Data modelling to extend the power of the data you do have

KitchenAid understood that too. The limited data points we do have are workable to make binary decisions. So, how can we make our data work? We leveraged the technology SegmentStream, which is a Conversion Modeling Platform that uses machine learning algorithms to evaluate every website session and predict the user's likelihood to convert in the future. If the probability is high enough, the platform creates a Modeled Conversion that is immediately attributed to the traffic source and used for measurement and optimization. This Modeled Conversion solution can counterbalance the loss of data due to the disappearance of cookies.

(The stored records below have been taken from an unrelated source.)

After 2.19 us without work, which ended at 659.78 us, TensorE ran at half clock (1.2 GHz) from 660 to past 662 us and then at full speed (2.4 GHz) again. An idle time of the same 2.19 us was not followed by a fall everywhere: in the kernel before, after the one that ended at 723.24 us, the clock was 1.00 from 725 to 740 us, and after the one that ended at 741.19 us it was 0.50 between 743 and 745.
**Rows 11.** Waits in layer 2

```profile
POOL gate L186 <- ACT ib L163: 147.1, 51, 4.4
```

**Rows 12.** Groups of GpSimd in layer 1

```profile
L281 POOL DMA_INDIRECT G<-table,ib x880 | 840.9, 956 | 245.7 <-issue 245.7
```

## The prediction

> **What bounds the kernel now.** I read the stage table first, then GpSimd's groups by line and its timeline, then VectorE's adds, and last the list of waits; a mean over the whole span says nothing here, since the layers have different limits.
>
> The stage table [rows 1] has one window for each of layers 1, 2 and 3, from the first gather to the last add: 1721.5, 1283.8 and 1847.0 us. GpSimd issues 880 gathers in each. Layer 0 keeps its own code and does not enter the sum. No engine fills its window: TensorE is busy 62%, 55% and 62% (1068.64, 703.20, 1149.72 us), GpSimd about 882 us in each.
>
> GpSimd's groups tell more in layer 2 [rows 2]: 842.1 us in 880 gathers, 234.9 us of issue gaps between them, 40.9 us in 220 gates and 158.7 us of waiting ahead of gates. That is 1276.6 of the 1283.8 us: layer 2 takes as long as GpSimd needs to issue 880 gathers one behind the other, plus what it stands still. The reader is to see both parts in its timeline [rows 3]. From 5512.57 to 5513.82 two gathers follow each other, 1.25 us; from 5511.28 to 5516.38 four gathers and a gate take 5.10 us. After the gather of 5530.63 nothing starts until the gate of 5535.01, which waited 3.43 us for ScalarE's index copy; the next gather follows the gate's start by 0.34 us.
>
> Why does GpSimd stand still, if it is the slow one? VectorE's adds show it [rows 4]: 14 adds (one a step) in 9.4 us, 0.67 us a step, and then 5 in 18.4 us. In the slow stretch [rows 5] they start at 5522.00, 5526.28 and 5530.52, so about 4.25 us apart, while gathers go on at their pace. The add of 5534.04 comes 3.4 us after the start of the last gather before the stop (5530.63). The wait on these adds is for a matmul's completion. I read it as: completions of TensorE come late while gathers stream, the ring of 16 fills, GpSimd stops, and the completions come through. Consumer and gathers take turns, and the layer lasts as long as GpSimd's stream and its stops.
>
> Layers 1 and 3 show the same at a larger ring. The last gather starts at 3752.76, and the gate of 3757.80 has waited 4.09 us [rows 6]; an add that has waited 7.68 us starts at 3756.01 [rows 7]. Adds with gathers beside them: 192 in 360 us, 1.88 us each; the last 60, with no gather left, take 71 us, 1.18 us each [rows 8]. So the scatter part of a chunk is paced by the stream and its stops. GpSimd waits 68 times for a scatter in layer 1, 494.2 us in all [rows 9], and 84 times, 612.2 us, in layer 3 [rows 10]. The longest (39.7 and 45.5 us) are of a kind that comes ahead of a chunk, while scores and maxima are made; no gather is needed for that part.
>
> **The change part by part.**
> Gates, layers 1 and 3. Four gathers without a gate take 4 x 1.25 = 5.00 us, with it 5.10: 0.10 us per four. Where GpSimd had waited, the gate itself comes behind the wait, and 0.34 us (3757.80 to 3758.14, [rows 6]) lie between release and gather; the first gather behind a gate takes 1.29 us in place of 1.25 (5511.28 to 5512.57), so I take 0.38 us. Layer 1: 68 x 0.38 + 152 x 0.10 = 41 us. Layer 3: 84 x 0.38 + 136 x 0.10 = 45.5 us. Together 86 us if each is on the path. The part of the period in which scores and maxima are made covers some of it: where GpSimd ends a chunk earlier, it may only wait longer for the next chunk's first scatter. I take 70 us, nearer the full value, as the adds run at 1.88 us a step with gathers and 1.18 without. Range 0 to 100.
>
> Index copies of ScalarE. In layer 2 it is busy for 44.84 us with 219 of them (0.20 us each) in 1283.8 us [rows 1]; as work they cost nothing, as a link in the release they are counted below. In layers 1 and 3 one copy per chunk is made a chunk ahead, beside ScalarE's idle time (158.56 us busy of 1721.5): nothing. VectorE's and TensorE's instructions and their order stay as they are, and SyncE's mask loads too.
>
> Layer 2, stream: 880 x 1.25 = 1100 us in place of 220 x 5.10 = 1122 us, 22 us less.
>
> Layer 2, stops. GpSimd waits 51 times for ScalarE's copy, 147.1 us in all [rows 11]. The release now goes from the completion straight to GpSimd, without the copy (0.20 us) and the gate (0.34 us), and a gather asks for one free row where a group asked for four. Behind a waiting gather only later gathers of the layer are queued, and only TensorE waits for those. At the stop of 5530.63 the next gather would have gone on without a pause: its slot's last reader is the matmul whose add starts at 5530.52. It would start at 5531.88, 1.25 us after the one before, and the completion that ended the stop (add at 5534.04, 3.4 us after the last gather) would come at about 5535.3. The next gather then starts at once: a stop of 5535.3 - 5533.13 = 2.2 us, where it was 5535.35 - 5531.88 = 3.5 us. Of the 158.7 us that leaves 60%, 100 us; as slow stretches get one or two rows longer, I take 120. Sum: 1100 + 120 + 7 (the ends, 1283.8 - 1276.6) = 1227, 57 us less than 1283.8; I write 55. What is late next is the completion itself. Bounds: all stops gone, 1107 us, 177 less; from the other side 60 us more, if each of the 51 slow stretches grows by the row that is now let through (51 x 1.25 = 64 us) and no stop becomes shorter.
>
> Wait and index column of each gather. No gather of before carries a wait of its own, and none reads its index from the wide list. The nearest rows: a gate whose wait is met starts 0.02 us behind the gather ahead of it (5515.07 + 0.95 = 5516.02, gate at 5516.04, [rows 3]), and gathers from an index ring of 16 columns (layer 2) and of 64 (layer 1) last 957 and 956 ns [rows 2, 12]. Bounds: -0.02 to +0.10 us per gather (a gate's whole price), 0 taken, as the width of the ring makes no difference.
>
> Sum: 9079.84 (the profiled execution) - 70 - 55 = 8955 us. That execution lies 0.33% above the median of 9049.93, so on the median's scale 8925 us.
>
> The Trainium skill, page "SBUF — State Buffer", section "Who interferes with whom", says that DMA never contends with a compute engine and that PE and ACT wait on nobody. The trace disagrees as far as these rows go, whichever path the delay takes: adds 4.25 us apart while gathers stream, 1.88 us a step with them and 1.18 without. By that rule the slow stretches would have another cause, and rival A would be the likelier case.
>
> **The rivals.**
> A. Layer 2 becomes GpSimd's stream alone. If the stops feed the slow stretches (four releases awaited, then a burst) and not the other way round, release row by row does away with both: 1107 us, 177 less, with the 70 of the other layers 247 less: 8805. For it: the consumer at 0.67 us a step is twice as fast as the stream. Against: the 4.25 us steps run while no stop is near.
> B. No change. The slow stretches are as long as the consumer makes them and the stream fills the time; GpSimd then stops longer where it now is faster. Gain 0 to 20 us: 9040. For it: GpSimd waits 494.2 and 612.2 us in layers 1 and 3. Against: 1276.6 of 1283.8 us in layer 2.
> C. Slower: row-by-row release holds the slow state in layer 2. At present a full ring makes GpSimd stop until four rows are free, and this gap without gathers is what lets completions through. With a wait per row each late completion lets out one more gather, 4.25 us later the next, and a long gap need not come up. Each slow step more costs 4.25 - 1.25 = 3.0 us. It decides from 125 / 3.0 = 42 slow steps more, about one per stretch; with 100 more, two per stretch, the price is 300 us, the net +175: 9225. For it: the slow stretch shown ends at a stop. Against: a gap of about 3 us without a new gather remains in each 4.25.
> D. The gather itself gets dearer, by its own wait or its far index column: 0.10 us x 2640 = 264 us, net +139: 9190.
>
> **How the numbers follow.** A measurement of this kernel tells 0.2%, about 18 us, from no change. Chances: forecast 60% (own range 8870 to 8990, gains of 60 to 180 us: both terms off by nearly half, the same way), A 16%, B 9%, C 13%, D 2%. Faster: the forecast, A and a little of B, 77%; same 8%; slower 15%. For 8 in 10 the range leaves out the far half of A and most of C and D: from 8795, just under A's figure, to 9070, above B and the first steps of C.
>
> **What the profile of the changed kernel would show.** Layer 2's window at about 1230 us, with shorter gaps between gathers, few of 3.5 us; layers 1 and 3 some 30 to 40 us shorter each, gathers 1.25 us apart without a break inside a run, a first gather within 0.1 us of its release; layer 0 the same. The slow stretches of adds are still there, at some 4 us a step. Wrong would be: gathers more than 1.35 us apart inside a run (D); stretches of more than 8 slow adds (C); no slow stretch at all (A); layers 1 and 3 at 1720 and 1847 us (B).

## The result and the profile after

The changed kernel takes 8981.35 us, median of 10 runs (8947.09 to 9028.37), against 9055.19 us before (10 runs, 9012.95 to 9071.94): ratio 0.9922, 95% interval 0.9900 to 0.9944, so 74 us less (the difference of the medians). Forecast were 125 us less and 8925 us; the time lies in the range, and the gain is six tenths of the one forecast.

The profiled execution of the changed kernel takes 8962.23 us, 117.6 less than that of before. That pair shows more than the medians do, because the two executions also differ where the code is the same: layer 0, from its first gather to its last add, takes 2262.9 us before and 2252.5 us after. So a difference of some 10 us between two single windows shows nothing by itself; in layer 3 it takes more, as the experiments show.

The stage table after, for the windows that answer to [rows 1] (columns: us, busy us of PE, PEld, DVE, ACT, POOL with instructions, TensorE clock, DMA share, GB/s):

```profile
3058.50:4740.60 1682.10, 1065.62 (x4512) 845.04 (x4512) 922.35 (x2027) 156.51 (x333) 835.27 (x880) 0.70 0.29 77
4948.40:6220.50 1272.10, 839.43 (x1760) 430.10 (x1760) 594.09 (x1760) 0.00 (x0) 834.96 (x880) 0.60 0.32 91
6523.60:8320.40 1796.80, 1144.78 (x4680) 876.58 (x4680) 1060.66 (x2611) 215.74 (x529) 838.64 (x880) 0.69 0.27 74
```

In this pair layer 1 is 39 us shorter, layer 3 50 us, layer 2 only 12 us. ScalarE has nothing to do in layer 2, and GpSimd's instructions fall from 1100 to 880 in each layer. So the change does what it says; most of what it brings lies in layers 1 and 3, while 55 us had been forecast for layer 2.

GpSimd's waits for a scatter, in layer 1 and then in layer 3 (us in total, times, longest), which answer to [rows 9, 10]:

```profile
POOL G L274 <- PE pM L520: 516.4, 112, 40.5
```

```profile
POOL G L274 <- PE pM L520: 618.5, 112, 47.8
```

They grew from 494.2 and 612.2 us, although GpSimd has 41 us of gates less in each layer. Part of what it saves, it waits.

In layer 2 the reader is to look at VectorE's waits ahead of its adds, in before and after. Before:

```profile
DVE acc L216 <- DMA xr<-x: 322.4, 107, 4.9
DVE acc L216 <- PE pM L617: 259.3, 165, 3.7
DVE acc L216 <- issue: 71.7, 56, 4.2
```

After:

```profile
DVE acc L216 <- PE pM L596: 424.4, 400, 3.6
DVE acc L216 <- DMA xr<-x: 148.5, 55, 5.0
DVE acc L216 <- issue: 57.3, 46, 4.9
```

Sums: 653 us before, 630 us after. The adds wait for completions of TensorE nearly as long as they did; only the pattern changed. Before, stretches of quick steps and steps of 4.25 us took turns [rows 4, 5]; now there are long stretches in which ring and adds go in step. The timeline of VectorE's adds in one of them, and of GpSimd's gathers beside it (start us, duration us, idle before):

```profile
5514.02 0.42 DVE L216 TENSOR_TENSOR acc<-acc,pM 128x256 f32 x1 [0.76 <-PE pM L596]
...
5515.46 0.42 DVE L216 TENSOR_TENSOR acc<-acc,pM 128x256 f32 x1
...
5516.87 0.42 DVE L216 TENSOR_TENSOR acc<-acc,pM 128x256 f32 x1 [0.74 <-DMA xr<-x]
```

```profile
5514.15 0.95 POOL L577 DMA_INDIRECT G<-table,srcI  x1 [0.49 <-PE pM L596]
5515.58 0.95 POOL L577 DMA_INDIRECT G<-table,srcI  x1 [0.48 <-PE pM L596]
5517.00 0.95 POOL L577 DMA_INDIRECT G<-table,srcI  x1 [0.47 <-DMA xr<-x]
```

With SegmentStream, multi-source data points could be collected. For KitchenAid, behavioral data from Google Analytics 360, and cost, clicks, and impressions data from various ad platforms such as Facebook Ads, Google Ads, and Awin (affiliation platform) were integrated. Next, the data set is used to train a machine learning model to output Modeled Conversions.

It is undisputable that search engines are the door to any e-commerce property. The numbers speak for themselves: 87% of shoppers begin their product searches online. Consumers who use search are 2.4 times more likely to buy. Getting our Google Ads campaigns right, across 11 countries with each different website, for KitchenAid's ecommerce is thus a no-brainer. Therefore, we connected the sales predictions done by SegmentStream based on the behavior of the users on the website with our Google Ads account. As such, we made sure Google’s smart bidding algorithm integrated the modeled conversions as data points, which, in turn, allows better-optimized campaigns towards ecommerce revenue.

Conducting A/B tests to validate the modeled conversions impact

To guarantee that the implementation of the modeled conversions was actually having a positive uplift on the total revenue, and more importantly on the ROAS, we conducted an A/B test in two rounds. First, on the Brand and Generic keyword campaigns, and second, on the Performance Max campaigns. And this was done for 11 European countries.

  • Campaigns A used a Maximized Conversion Value bidding strategy and were optimized towards Website Purchase, collected via the Google Ads tag.
  • Campaigns B used the same bidding strategy but were optimized towards SegmentStream Modeled Conversions.

In the first iteration of the test, the branded campaigns optimizing towards Modeled Conversions showed better ROAS, while the generic campaigns did not show a significant difference to make the test conclusive. A deep dive surfaced that the generic campaigns were too small, in terms of data points, to generate enough results.We then decided to roll out the test for the Performance Max campaigns (on shopping inventory). As Google does not offer the possibility to run an A/B test for Performance Max campaigns to compare

different optimization strategies, an experiment was conducted based on geolocation in Germany. The country was divided into two regions with similar behavior, and we applied the same logic for the set-up as described above.

The A/B tests ran over a period of two months to be able to make conclusive decisions.

Even with limited data, a 15% increase in ROAS is possible

The test results were remarkable. By using SegmentStream's Modelled Conversions in the B campaigns, we observed a 15% increase in ROAS, while keeping the same level of investment. Therefore, we decided to implement the Modelled Conversion optimization on a long-term basis for all the campaigns of Google Ads in the 11 countries. As a result, we are now 5% above our target.

Moreover, there is an extra bonus for our 11 countries globally.

  • The volume of sales has improved by 7%
  • The cost per click of our campaigns has decreased by 27%. This decrease in cost per click allowed us to target more qualitative search requests with the same budgets.

These improvements mean that KitchenAid is now attracting more website visitors with a high probability of making a purchase, which resulted in higher sales growth for the company.